Provided material below:
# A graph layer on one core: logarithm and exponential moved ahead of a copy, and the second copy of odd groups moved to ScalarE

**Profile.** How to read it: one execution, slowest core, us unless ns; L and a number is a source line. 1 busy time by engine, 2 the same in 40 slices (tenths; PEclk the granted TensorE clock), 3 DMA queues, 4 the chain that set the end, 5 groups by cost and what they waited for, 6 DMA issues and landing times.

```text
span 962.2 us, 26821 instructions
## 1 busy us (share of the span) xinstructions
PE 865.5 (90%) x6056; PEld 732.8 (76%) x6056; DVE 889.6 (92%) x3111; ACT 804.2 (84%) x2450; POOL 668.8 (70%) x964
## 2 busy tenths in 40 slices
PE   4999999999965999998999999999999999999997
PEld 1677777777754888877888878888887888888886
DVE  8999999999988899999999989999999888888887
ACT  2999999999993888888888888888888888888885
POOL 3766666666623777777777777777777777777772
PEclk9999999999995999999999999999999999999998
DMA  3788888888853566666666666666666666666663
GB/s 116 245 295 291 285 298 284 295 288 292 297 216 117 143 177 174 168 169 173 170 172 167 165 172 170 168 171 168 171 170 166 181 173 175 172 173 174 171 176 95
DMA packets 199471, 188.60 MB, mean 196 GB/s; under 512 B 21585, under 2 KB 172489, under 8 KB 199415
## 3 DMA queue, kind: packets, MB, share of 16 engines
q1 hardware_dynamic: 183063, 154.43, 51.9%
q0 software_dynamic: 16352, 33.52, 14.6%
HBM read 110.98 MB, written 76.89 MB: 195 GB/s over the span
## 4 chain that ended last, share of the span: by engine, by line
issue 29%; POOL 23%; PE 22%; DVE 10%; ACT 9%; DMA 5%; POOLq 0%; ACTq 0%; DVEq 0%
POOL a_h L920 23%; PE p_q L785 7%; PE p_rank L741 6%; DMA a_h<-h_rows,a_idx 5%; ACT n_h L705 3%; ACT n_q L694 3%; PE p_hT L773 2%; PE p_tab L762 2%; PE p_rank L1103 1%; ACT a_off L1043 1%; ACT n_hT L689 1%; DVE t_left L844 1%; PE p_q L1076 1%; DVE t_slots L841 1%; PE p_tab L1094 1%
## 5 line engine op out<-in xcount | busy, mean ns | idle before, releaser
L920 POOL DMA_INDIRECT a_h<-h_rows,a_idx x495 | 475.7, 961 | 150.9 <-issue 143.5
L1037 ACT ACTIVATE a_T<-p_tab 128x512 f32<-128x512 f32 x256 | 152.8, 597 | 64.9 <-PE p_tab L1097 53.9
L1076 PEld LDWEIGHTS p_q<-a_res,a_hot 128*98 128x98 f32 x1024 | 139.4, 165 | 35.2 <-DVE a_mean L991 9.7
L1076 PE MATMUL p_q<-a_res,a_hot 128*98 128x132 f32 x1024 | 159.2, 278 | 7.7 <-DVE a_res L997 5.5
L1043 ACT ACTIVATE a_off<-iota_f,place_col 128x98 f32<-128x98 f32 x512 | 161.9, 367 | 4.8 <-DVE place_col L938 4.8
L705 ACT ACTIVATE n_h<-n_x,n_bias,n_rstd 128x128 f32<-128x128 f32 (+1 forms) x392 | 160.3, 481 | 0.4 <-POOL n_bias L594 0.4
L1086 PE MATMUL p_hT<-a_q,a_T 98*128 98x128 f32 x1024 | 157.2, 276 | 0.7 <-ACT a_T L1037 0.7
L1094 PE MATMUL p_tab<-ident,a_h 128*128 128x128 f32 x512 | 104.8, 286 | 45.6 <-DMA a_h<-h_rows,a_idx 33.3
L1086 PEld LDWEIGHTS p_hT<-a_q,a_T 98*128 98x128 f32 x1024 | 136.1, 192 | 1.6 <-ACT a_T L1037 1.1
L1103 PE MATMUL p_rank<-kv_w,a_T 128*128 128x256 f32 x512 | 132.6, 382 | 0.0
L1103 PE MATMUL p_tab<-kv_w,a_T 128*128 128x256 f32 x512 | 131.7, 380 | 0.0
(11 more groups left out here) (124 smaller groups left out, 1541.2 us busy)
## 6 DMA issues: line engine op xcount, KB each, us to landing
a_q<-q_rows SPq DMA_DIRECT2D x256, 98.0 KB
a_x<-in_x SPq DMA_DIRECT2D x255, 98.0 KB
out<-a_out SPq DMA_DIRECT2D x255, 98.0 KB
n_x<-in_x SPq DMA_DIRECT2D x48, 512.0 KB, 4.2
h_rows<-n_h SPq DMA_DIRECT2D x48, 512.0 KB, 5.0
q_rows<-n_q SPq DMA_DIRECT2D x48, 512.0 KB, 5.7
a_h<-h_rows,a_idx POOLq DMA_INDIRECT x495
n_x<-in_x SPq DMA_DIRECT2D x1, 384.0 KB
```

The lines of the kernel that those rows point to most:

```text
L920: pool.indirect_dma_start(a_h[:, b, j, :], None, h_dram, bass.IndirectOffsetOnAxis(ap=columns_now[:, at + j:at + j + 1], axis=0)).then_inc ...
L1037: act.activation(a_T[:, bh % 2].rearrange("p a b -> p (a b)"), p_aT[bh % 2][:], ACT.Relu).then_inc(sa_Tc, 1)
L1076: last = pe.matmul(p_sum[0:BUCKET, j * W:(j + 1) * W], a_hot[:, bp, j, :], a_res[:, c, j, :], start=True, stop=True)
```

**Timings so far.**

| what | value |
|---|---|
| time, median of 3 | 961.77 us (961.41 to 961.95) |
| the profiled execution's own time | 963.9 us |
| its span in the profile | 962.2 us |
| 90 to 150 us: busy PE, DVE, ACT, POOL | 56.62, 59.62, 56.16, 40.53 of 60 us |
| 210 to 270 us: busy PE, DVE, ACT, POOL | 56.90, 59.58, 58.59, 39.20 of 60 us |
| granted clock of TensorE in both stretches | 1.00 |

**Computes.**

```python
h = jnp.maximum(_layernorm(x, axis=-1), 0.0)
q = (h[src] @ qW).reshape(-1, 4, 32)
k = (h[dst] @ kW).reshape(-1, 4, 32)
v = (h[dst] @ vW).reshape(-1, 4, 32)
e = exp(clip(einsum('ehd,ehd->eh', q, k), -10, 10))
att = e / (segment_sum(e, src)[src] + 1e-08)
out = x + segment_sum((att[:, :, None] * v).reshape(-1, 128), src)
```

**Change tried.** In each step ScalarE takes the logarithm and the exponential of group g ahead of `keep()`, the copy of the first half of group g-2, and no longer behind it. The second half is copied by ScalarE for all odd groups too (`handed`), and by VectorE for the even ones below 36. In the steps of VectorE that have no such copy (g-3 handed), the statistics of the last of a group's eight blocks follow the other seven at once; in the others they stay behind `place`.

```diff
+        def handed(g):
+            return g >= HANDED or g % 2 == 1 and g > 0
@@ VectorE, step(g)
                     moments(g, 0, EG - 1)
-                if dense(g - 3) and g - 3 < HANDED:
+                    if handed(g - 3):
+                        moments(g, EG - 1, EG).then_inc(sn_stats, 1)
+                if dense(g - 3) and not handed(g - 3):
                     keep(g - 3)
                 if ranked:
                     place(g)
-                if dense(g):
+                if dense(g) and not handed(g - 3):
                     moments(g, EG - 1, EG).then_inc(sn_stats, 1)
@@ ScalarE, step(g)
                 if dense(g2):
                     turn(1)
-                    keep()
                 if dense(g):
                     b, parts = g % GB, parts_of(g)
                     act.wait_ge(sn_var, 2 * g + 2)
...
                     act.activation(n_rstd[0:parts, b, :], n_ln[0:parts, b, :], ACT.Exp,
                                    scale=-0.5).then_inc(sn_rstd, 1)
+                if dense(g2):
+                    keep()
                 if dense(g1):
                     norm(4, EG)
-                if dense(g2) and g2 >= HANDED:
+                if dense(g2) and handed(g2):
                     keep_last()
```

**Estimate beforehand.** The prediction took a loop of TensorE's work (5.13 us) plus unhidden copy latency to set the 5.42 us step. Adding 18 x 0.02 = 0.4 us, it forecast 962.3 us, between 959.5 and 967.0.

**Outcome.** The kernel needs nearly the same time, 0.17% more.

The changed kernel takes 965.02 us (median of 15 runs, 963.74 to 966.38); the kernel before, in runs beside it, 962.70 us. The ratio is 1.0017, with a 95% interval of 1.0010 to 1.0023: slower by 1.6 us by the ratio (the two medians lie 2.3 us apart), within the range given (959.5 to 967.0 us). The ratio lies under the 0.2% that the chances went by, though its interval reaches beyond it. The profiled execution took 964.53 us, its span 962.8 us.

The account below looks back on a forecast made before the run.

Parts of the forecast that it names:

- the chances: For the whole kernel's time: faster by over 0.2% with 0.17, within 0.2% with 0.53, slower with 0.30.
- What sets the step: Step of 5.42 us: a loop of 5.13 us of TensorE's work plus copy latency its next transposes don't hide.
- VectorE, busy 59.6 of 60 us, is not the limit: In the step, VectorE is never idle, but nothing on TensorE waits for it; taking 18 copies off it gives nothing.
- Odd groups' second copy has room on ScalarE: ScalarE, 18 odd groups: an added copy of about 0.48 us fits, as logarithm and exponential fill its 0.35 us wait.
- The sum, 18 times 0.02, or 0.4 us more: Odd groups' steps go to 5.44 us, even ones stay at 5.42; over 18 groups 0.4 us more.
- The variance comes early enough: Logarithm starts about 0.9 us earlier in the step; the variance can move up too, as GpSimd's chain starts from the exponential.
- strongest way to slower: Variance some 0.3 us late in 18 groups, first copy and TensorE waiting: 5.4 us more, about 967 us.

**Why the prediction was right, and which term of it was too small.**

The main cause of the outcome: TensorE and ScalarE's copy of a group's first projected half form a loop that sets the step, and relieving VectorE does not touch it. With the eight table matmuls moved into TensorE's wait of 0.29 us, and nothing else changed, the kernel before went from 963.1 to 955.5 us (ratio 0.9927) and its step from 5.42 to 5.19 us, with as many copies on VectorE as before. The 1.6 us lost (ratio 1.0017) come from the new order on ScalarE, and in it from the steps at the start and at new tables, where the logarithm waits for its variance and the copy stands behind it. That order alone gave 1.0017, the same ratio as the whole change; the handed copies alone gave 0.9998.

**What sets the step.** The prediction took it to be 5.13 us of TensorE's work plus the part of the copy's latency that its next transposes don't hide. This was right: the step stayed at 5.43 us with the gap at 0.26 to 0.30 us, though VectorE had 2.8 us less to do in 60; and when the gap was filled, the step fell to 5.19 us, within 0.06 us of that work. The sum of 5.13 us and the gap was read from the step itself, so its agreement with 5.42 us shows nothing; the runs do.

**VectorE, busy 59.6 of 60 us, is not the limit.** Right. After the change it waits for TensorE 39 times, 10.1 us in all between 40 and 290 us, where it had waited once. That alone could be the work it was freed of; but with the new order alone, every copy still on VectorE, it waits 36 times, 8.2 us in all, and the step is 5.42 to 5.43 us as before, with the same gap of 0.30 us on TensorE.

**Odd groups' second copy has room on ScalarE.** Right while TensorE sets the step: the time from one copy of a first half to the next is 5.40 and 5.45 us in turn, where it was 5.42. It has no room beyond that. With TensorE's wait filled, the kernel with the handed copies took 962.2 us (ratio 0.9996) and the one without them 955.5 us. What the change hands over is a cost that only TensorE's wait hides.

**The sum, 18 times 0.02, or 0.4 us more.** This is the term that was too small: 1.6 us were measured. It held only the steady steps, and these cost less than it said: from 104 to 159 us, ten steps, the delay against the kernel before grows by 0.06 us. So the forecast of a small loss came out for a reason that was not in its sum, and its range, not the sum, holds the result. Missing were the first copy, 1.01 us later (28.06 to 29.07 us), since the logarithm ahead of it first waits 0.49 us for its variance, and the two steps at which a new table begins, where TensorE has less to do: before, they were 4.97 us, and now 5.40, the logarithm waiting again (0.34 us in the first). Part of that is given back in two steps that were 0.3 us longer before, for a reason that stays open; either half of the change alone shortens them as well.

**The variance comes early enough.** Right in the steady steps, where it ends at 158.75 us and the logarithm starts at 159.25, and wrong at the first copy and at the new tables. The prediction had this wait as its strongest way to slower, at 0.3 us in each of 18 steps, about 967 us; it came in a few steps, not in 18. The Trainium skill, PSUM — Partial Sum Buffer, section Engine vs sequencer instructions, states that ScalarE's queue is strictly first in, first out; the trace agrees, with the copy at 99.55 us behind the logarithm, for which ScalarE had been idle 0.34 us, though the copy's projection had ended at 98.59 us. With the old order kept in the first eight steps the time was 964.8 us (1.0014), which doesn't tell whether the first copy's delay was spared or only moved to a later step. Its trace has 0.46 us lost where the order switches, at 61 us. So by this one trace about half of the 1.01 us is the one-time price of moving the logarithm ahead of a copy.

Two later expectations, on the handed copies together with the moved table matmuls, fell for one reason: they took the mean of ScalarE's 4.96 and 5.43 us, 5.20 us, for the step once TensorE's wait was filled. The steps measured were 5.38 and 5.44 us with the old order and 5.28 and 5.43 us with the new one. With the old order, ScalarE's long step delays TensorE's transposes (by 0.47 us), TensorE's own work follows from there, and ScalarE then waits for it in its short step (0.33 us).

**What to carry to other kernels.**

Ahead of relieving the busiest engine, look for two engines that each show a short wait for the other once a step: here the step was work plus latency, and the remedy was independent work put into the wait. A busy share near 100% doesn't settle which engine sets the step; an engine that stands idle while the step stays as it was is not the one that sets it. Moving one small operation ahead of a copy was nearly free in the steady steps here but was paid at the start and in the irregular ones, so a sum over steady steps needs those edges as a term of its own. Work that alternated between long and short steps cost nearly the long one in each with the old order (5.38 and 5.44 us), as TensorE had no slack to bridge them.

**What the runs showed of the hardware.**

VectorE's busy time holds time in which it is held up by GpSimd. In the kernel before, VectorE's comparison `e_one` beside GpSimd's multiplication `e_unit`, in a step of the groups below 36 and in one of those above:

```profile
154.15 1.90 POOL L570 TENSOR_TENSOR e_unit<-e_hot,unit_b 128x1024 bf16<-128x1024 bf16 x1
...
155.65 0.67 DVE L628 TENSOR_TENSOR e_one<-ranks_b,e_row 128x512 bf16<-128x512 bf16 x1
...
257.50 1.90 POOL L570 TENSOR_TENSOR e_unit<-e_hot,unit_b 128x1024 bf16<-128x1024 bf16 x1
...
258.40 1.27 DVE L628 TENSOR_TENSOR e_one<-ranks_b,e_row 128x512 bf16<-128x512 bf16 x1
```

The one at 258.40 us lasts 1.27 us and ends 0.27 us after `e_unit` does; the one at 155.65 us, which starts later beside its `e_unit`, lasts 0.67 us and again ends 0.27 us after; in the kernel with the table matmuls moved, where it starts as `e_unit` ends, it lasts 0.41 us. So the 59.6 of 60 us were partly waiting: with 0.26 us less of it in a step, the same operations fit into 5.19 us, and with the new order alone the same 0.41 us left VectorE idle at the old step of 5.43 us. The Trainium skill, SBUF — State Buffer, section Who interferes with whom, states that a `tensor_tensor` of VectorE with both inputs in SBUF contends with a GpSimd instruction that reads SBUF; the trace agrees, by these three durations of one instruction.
End of Provided material.
# Your instructions:
Wherever the string "core" is found in the entries, copy the line it sits in.

# Solution to this task:
# A graph layer on one core: logarithm and exponential moved ahead of a copy, and the second copy of odd groups moved to ScalarE
**Profile.** How to read it: one execution, slowest core, us unless ns; L and a number is a source line. 1 busy time by engine, 2 the same in 40 slices (tenths; PEclk the granted TensorE clock), 3 DMA queues, 4 the chain that set the end, 5 groups by cost and what they waited for, 6 DMA issues and landing times.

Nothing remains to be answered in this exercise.